** ENTRIES PROVIDED follows **
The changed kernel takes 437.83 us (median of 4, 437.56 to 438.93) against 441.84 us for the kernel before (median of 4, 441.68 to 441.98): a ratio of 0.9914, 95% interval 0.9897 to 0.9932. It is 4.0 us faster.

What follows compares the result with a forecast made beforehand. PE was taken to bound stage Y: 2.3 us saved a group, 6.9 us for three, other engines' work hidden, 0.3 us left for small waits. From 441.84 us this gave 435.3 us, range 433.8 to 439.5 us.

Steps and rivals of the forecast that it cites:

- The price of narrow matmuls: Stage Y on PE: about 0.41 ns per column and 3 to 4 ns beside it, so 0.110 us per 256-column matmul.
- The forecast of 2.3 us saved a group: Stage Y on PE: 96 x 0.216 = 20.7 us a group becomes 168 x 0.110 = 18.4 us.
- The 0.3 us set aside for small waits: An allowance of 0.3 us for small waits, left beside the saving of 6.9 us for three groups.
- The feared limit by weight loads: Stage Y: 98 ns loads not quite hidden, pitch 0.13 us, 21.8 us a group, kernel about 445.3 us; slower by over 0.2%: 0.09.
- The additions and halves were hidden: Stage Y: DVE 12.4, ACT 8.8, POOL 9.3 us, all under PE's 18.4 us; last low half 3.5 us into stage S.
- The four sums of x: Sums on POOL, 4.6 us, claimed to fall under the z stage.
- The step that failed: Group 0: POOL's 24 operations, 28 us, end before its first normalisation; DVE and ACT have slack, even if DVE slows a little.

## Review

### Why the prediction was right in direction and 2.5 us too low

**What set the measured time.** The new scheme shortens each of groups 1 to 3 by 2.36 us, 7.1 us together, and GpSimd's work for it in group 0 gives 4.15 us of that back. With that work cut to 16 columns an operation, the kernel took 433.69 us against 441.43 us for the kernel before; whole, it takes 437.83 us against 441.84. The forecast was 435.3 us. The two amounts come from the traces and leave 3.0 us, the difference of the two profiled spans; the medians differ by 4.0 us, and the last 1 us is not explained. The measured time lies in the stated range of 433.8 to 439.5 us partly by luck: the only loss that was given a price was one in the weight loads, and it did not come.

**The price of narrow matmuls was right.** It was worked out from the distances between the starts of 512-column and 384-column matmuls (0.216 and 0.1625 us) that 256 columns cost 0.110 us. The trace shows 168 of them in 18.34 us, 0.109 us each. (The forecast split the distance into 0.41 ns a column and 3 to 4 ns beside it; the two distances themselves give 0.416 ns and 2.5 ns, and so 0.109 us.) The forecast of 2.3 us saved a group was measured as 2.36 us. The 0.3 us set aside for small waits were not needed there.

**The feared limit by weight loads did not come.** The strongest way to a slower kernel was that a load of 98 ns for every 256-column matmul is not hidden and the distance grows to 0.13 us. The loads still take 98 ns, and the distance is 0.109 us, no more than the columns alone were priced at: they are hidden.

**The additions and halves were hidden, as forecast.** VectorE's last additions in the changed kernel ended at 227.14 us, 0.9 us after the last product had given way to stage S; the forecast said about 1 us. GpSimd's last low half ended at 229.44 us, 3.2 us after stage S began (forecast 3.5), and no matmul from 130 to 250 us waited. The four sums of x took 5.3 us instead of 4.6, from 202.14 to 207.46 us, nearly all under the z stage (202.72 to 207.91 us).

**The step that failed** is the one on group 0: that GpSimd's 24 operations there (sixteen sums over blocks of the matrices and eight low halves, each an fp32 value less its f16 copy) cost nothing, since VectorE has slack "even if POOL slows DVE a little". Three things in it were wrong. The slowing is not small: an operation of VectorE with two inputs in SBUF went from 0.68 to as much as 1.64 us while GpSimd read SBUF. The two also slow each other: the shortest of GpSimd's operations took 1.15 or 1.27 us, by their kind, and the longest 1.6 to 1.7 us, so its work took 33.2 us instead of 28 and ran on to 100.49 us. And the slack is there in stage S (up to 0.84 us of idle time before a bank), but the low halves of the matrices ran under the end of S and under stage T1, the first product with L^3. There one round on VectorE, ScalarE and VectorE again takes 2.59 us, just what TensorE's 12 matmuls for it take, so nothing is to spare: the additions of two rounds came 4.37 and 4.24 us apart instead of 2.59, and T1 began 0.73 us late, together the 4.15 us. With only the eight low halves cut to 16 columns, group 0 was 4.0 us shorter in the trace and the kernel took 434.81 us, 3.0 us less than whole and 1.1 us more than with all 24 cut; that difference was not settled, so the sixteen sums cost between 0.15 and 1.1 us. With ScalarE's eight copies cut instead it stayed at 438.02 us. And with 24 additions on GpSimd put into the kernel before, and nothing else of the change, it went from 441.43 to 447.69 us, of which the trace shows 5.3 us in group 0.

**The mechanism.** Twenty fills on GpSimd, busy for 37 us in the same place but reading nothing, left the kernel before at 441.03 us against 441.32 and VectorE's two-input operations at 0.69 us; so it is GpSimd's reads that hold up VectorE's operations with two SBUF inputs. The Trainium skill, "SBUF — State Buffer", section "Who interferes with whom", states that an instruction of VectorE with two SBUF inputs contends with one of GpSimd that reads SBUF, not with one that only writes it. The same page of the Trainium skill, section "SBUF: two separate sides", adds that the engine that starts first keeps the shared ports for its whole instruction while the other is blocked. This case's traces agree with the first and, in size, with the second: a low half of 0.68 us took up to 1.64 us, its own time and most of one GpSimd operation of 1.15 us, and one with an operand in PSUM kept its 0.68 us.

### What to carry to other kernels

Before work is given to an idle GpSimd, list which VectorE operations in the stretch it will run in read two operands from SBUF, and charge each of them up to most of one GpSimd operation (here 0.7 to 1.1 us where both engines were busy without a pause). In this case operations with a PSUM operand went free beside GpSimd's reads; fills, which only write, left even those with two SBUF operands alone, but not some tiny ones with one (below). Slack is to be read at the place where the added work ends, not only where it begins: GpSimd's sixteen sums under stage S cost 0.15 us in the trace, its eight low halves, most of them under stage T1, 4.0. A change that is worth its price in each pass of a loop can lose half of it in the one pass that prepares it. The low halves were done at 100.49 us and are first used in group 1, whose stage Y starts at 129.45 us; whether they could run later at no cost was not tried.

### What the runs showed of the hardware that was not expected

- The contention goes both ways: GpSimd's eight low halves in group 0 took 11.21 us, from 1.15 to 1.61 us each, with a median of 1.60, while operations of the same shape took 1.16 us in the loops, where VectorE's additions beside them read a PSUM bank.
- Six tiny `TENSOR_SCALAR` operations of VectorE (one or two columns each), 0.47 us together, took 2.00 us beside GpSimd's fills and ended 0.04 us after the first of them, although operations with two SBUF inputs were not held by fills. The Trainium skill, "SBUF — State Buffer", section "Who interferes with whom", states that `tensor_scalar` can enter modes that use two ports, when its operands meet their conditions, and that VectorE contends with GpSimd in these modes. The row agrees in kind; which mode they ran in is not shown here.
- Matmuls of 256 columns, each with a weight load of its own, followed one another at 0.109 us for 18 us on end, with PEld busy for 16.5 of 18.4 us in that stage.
** End of ENTRIES PROVIDED **
| WORK TASK |
There is a run of lines above from the one with "- The 0.3 us" to the one with "they are hidden."; print exactly that run, both ends included, and nothing else.

| TASK OUTPUT |
- The 0.3 us set aside for small waits: An allowance of 0.3 us for small waits, left beside the saving of 6.9 us for three groups.
- The feared limit by weight loads: Stage Y: 98 ns loads not quite hidden, pitch 0.13 us, 21.8 us a group, kernel about 445.3 us; slower by over 0.2%: 0.09.
- The additions and halves were hidden: Stage Y: DVE 12.4, ACT 8.8, POOL 9.3 us, all under PE's 18.4 us; last low half 3.5 us into stage S.
- The four sums of x: Sums on POOL, 4.6 us, claimed to fall under the z stage.
- The step that failed: Group 0: POOL's 24 operations, 28 us, end before its first normalisation; DVE and ACT have slack, even if DVE slows a little.

## Review

### Why the prediction was right in direction and 2.5 us too low

**What set the measured time.** The new scheme shortens each of groups 1 to 3 by 2.36 us, 7.1 us together, and GpSimd's work for it in group 0 gives 4.15 us of that back. With that work cut to 16 columns an operation, the kernel took 433.69 us against 441.43 us for the kernel before; whole, it takes 437.83 us against 441.84. The forecast was 435.3 us. The two amounts come from the traces and leave 3.0 us, the difference of the two profiled spans; the medians differ by 4.0 us, and the last 1 us is not explained. The measured time lies in the stated range of 433.8 to 439.5 us partly by luck: the only loss that was given a price was one in the weight loads, and it did not come.

**The price of narrow matmuls was right.** It was worked out from the distances between the starts of 512-column and 384-column matmuls (0.216 and 0.1625 us) that 256 columns cost 0.110 us. The trace shows 168 of them in 18.34 us, 0.109 us each. (The forecast split the distance into 0.41 ns a column and 3 to 4 ns beside it; the two distances themselves give 0.416 ns and 2.5 ns, and so 0.109 us.) The forecast of 2.3 us saved a group was measured as 2.36 us. The 0.3 us set aside for small waits were not needed there.

**The feared limit by weight loads did not come.** The strongest way to a slower kernel was that a load of 98 ns for every 256-column matmul is not hidden and the distance grows to 0.13 us. The loads still take 98 ns, and the distance is 0.109 us, no more than the columns alone were priced at: they are hidden.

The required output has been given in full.